Stink's Lofty Nathan sees short film roll out

'12 O’clock Boys' Opens Across North America

The story of the 12 O’clock Boys – named so for the 90-degree angle biker’s aim for with wheels pointed skyward – opens in theaters, on VOD and digital across North America today.

Stink director Lotfy Nathan spent three years filming over 300 hours of footage of Baltimore’s dirt-bikers, ultimately framing his story through the eyes of Pug, a kid aspiring to gain acceptance within the subculture biking group.

What makes 12 O’clock Boys so effective is Nathan’s ability to stay remarkably true to the sounds and context of the Baltimore streets. His close proximity to the dirt-bike culture reveals a messy place where dust accumulates and people die for no good reason, where crime often pays and true love doesn’t conquer much. Yet it’s in this space that Pug operates, a boy with a power we want and a hint of moral complexity we need.

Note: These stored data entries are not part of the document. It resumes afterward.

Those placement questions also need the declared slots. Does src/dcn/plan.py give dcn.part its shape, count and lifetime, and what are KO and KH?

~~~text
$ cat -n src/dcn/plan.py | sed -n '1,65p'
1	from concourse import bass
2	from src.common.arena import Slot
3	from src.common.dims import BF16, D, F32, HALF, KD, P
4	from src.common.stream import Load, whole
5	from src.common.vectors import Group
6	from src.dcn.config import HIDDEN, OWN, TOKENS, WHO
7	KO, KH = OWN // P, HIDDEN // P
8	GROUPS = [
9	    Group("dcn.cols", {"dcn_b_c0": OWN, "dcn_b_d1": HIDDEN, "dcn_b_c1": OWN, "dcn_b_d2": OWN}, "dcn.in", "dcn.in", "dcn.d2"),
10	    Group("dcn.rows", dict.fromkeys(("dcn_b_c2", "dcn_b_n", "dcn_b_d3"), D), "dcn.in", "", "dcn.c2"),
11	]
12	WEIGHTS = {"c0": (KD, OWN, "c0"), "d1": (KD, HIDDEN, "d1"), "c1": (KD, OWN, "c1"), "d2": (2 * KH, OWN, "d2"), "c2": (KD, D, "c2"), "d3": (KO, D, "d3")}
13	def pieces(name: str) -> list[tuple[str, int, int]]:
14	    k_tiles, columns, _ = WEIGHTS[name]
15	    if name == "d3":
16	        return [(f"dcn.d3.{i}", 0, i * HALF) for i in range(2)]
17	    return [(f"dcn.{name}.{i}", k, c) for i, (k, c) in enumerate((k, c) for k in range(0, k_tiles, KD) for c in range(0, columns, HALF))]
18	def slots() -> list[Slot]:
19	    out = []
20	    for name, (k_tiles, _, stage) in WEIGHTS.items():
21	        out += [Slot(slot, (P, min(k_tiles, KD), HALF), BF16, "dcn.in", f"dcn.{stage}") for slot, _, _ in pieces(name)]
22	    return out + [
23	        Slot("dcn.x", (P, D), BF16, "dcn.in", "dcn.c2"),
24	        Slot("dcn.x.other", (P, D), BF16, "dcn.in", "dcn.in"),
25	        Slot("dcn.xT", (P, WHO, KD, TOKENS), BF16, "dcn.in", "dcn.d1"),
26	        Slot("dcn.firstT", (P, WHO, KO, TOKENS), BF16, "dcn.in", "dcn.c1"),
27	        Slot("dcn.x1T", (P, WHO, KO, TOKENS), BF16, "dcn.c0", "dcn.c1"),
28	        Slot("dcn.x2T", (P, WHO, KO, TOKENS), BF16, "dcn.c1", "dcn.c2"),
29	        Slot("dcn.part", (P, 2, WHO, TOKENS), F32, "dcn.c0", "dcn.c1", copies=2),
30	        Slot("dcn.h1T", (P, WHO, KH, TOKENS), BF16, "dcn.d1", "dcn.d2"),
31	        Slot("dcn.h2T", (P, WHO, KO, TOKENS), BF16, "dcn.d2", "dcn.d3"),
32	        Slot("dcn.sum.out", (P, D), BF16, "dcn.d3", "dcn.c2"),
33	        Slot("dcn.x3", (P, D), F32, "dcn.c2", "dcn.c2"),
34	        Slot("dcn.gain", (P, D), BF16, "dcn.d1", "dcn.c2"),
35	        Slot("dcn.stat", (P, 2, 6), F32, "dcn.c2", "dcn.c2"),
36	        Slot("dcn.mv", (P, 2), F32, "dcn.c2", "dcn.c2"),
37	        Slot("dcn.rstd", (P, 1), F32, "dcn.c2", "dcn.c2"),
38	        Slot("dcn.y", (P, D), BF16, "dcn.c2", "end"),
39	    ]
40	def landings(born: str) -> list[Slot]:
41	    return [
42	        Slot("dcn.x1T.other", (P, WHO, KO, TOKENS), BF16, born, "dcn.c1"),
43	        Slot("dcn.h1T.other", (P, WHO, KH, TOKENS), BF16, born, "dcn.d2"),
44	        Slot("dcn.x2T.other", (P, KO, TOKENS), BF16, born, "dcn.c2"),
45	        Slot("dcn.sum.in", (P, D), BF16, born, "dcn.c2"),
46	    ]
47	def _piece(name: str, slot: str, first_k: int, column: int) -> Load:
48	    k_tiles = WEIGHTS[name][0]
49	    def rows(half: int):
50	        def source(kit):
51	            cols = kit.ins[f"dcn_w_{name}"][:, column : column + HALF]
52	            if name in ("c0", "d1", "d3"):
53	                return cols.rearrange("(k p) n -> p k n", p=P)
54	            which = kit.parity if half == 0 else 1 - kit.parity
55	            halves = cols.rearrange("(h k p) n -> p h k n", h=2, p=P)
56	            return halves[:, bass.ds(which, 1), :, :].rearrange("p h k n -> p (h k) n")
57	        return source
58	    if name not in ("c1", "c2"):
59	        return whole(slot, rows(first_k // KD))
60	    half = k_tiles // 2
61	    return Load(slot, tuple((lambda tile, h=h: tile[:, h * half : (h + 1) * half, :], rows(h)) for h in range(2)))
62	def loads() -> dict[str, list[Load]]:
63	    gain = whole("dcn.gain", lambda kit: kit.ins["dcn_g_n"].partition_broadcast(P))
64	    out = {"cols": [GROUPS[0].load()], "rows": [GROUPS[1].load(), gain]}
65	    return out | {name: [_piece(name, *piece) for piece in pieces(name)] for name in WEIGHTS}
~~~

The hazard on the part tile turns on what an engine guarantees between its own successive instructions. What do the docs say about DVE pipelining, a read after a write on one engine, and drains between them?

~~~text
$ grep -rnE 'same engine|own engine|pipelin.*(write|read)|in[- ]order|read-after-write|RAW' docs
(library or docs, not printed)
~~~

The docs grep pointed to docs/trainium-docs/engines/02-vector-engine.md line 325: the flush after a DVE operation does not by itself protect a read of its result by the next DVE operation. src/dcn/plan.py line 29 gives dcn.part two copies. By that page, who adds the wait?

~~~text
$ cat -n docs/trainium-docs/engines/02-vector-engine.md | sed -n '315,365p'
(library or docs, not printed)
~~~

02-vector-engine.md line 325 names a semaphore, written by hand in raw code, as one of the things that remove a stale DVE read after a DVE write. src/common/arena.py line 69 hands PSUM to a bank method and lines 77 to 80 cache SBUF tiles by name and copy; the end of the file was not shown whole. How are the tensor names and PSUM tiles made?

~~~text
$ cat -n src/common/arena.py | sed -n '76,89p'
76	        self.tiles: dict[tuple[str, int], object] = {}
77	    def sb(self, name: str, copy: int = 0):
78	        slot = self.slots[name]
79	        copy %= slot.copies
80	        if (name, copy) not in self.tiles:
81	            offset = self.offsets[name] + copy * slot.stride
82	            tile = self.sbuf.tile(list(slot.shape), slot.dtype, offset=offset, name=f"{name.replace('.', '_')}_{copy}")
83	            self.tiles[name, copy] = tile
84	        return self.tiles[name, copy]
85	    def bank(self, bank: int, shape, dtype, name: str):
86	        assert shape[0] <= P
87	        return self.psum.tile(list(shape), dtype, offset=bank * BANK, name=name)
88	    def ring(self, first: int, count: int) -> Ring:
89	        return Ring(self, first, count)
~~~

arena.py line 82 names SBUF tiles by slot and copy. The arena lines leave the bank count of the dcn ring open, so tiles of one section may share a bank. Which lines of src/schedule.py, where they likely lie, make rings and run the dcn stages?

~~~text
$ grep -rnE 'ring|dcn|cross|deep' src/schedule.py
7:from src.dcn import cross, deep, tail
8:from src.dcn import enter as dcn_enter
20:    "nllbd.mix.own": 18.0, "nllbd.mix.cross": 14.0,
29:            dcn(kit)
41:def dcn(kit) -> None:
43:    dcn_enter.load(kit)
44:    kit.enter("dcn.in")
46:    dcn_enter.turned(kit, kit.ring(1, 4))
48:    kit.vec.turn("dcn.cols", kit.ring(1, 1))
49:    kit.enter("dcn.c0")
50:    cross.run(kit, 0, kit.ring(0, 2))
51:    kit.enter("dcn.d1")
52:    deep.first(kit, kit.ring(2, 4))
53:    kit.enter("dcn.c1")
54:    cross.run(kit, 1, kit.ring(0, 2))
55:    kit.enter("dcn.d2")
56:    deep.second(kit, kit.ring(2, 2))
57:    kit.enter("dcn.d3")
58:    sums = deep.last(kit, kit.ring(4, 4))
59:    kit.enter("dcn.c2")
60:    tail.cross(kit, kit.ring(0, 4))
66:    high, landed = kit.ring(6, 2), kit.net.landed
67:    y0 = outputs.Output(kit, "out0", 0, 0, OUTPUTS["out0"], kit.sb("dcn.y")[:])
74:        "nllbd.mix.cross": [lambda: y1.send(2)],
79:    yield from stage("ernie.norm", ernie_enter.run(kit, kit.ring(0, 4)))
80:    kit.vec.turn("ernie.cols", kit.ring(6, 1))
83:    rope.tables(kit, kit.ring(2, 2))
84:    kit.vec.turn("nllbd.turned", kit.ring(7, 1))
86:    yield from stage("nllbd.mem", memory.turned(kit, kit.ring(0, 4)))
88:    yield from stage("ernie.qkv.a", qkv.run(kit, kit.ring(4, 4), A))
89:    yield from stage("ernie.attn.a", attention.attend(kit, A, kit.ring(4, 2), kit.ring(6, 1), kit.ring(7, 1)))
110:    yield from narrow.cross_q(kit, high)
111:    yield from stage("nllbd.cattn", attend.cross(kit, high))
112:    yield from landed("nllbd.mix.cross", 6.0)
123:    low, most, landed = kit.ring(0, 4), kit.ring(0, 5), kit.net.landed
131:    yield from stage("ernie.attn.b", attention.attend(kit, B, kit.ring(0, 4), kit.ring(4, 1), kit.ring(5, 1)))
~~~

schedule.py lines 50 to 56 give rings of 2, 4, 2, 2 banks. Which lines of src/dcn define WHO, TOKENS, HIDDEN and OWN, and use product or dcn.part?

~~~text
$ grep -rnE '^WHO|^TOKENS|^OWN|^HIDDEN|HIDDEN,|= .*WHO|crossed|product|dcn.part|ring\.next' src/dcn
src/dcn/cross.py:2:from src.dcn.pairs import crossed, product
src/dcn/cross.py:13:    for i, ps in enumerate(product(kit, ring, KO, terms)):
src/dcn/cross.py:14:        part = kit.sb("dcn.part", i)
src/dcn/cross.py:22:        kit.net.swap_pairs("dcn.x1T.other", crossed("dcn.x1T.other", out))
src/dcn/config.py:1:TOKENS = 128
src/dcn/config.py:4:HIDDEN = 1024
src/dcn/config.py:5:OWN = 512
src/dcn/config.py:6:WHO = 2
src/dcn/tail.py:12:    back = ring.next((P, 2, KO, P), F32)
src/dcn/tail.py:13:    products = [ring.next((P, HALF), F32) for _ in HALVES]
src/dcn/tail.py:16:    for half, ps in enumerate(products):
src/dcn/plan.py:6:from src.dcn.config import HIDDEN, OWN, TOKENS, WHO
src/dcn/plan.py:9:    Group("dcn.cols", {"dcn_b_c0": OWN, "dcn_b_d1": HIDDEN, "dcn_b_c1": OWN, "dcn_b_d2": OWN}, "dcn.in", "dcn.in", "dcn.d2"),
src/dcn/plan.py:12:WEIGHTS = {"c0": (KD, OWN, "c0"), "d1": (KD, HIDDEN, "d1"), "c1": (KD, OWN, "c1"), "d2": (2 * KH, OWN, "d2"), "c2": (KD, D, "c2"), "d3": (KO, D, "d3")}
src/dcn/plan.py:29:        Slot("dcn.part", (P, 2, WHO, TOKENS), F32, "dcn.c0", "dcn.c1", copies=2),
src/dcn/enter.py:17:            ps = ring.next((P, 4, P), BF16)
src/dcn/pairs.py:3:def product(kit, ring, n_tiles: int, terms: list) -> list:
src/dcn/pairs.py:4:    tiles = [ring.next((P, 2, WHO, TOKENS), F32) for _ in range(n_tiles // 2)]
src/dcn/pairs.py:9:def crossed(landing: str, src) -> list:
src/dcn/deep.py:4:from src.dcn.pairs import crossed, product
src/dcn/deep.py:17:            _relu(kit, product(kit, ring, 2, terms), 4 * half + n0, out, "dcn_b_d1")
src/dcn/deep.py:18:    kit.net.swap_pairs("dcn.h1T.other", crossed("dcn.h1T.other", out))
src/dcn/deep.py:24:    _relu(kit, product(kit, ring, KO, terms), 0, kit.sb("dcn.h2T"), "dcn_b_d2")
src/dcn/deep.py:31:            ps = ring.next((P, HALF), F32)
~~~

12 O’clock Boys works as a piece of shared culture, a society in the periphery in a dangerous, off limits land. Hypnotizing slow motion imagery plugs us deeper into the ride, captured via Phantom HD Gold outfitted with an 18-50mm T3 Red lens, a set of Standard Zeiss Primes T2.1 and an Angénieux 25-250mm HR T3.5.

Late-Beastie Boy Adam Yauch’s Oscilloscope Laboratories is distributing the film and, on the eve of the film’s release, Oscilloscope have thrown together entertaining GoPro footage of the 12 O’clock Boys in action, creating an impromptu music video for "Bad Bitches Drop it Low" by Mighty Mark, a Baltimore music producer recognized for his unique hybridization of house, hip-hop and pure, sweet sampling.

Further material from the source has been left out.